Wie es zu ‚faltenfreie Seele‘ kam, Teil II

Der Tag des Interviews kam näher und näher und noch immer kam keine Absage. Was war los? Stattdessen musste nicht ich nach Hamburg, sie kamen nach Berlin. So sollte es ein Heimspiel werden. So langsam grummelte es ganz schön in meinem Bauch. Ich hatte Angst, lauter Blödsinn oder – noch schlimmer – gar nichts zu reden. Es hat tatsächlich viel Kraft gekostet, nicht selbst abzusagen, mich zu drücken, ich hatte wirklich Angst vor meiner eigenen Courage. Aber ich hatte mir in diesem Frühling geschworen (eine andere Geschichte), die Dinge mitzunehmen, ich will keine Bilanz der Versäumnisse (davon gibt es eh schon viel zu viele). Ich würde es also wagen.
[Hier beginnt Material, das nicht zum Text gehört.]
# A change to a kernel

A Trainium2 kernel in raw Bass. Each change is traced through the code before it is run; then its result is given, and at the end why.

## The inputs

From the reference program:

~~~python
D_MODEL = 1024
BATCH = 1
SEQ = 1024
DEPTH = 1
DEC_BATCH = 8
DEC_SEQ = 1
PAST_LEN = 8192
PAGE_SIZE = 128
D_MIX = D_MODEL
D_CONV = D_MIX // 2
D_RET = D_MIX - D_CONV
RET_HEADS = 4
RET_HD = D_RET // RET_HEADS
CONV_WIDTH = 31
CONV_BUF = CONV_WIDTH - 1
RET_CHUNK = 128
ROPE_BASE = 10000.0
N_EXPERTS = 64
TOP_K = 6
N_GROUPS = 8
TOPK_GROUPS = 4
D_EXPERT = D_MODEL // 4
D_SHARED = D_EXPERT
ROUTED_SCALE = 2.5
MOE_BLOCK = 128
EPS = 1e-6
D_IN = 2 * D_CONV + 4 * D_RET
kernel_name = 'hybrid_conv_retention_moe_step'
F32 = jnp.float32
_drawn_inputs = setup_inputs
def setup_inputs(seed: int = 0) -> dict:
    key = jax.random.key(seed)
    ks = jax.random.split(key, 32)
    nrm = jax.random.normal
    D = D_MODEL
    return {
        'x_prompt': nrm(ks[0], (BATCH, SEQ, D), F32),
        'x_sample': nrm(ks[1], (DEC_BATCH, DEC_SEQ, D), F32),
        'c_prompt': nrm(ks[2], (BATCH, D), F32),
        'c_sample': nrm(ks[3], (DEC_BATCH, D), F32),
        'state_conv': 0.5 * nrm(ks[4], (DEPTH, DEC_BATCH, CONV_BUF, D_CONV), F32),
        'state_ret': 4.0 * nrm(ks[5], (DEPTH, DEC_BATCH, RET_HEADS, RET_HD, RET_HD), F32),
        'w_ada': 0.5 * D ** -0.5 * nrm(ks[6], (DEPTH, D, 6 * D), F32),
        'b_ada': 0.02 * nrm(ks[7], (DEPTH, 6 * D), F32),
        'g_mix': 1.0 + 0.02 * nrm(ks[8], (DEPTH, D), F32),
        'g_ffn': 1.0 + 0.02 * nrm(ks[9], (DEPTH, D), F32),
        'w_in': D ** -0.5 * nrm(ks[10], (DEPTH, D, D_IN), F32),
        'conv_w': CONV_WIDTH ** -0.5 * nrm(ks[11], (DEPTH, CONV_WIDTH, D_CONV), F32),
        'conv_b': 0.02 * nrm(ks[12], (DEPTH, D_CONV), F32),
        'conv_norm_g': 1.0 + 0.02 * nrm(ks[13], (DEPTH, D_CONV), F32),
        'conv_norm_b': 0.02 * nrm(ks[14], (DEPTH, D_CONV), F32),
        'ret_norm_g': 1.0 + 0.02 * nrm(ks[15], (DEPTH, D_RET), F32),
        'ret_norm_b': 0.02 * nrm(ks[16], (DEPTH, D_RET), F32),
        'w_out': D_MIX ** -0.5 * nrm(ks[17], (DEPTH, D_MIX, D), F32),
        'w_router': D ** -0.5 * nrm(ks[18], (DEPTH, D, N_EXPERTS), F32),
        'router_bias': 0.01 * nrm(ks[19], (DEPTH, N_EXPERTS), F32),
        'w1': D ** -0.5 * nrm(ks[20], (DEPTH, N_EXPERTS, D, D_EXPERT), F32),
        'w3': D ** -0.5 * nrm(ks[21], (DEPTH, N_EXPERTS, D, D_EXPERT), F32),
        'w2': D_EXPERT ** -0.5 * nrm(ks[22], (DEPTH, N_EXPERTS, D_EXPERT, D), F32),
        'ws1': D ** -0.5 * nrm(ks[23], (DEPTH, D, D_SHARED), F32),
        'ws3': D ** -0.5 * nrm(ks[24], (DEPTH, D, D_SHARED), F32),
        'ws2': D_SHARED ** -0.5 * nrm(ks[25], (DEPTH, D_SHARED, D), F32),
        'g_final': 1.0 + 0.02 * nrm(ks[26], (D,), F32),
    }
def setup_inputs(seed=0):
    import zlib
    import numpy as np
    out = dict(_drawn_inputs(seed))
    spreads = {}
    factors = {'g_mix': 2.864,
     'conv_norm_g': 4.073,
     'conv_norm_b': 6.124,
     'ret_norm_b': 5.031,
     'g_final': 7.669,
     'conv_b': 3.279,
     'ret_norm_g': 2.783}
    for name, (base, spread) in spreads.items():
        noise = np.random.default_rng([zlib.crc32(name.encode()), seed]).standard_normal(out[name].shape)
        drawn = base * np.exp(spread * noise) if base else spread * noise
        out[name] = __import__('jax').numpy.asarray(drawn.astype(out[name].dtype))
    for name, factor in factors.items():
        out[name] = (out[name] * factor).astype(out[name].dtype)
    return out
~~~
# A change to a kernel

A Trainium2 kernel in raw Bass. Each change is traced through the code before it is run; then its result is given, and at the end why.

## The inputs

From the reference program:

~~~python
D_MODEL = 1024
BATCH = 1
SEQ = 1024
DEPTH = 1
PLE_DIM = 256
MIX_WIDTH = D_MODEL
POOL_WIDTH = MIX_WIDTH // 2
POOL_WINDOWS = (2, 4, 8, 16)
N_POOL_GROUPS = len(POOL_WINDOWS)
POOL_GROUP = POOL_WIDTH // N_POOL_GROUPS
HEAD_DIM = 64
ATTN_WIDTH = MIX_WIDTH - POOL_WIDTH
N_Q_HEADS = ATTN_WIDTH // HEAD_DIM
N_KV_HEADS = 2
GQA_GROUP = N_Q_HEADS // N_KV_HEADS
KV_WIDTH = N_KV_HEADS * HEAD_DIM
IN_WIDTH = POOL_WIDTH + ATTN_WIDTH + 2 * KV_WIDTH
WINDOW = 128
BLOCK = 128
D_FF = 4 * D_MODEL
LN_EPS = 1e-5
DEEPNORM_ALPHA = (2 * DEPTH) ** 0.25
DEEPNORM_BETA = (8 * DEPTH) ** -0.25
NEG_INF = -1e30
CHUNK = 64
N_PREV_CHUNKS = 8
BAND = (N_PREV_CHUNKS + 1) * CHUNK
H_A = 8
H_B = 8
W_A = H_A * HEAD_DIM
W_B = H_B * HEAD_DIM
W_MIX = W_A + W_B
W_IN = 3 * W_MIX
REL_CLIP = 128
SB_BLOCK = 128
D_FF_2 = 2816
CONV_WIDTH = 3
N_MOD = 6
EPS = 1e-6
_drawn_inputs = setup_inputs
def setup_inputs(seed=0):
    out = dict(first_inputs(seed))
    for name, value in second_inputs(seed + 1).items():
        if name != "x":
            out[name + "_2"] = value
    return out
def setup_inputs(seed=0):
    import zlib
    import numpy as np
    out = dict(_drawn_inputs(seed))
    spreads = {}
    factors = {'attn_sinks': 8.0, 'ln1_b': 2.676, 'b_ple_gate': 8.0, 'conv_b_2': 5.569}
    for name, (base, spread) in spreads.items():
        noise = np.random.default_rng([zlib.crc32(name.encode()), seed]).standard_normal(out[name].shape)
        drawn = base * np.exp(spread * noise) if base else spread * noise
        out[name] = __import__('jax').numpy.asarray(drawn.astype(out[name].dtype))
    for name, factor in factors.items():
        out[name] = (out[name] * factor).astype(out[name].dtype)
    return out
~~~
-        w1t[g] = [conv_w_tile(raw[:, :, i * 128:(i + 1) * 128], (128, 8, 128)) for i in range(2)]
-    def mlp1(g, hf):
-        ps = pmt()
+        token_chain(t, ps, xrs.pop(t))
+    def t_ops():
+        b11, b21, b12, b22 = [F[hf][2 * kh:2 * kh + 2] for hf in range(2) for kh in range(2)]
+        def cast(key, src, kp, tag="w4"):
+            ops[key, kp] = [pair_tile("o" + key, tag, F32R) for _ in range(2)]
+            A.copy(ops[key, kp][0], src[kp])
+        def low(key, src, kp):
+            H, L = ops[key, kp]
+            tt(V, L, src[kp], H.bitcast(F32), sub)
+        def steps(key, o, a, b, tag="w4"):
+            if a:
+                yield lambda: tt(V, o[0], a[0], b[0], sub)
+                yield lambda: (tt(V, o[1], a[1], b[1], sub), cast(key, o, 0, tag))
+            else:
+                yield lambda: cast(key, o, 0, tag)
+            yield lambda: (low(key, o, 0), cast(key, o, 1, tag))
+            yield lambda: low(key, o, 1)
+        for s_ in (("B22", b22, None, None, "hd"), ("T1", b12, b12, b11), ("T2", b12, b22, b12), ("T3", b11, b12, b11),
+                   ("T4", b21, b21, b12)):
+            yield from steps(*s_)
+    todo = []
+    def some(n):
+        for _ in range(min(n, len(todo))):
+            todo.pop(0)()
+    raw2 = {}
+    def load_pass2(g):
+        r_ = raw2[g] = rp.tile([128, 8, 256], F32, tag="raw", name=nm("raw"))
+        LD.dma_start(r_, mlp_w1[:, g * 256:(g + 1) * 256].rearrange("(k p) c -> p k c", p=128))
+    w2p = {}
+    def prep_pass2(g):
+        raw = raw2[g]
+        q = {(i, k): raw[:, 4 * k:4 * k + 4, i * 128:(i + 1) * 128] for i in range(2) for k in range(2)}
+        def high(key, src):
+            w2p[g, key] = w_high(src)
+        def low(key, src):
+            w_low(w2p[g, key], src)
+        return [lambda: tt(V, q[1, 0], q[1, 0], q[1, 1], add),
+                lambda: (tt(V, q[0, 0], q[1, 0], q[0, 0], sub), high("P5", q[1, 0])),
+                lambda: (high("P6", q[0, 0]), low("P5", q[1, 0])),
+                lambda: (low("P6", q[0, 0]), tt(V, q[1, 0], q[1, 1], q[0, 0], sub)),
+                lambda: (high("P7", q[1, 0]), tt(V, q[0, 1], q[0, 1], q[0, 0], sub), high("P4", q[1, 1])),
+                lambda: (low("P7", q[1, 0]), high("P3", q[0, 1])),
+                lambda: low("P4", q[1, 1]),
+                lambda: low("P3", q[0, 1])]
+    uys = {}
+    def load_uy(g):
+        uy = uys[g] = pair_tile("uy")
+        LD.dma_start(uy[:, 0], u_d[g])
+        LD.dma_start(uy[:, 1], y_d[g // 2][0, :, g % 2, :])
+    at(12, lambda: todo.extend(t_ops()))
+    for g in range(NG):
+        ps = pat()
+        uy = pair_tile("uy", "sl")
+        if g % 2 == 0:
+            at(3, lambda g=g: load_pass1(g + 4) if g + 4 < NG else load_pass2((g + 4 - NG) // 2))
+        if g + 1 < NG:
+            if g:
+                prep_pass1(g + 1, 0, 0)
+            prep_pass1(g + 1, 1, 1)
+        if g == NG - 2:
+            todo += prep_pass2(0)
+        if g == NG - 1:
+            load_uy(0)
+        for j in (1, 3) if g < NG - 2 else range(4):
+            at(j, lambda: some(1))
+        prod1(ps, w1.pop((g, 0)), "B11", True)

Draußen war es mal wieder richtig heiß, gut 30° und ich würde furchtbar schwitzen , eines meiner großen Probleme. Ich schwitze nicht wie normale Menschen unter den Armen und ich rieche zum Glück nicht. Dafür schwitze ich wie verrückt am Kopf und am Oberkörper, was heißt Sturzbäche laufen an mir runter. Was ziehe ich also an? Mein liebstes Sommerkleid und dazu hohe Wedges, mein Entschluss stand schnell, es ist geblümt und man sieht nichts. Wofür sind Pläne da? Richtig, zum in die Tonne schmeißen. Kurz vor dem Termin erfuhr ich, das ich etwas tragen soll, was auch in den Herbst passt. Na toll! Meine Herbst-/Winterklamotten sind weggepackt. Welche Möglichkeiten habe ich? Zwei Outfits sind in meinem Kopf: 1. Wide Leg-Jeans mit knallroter Bluse oder 2. Zweitliebstes Kleid mit langen Ärmeln. Der nächste Gedanke: Hilfe, ich habe keine Schuhe.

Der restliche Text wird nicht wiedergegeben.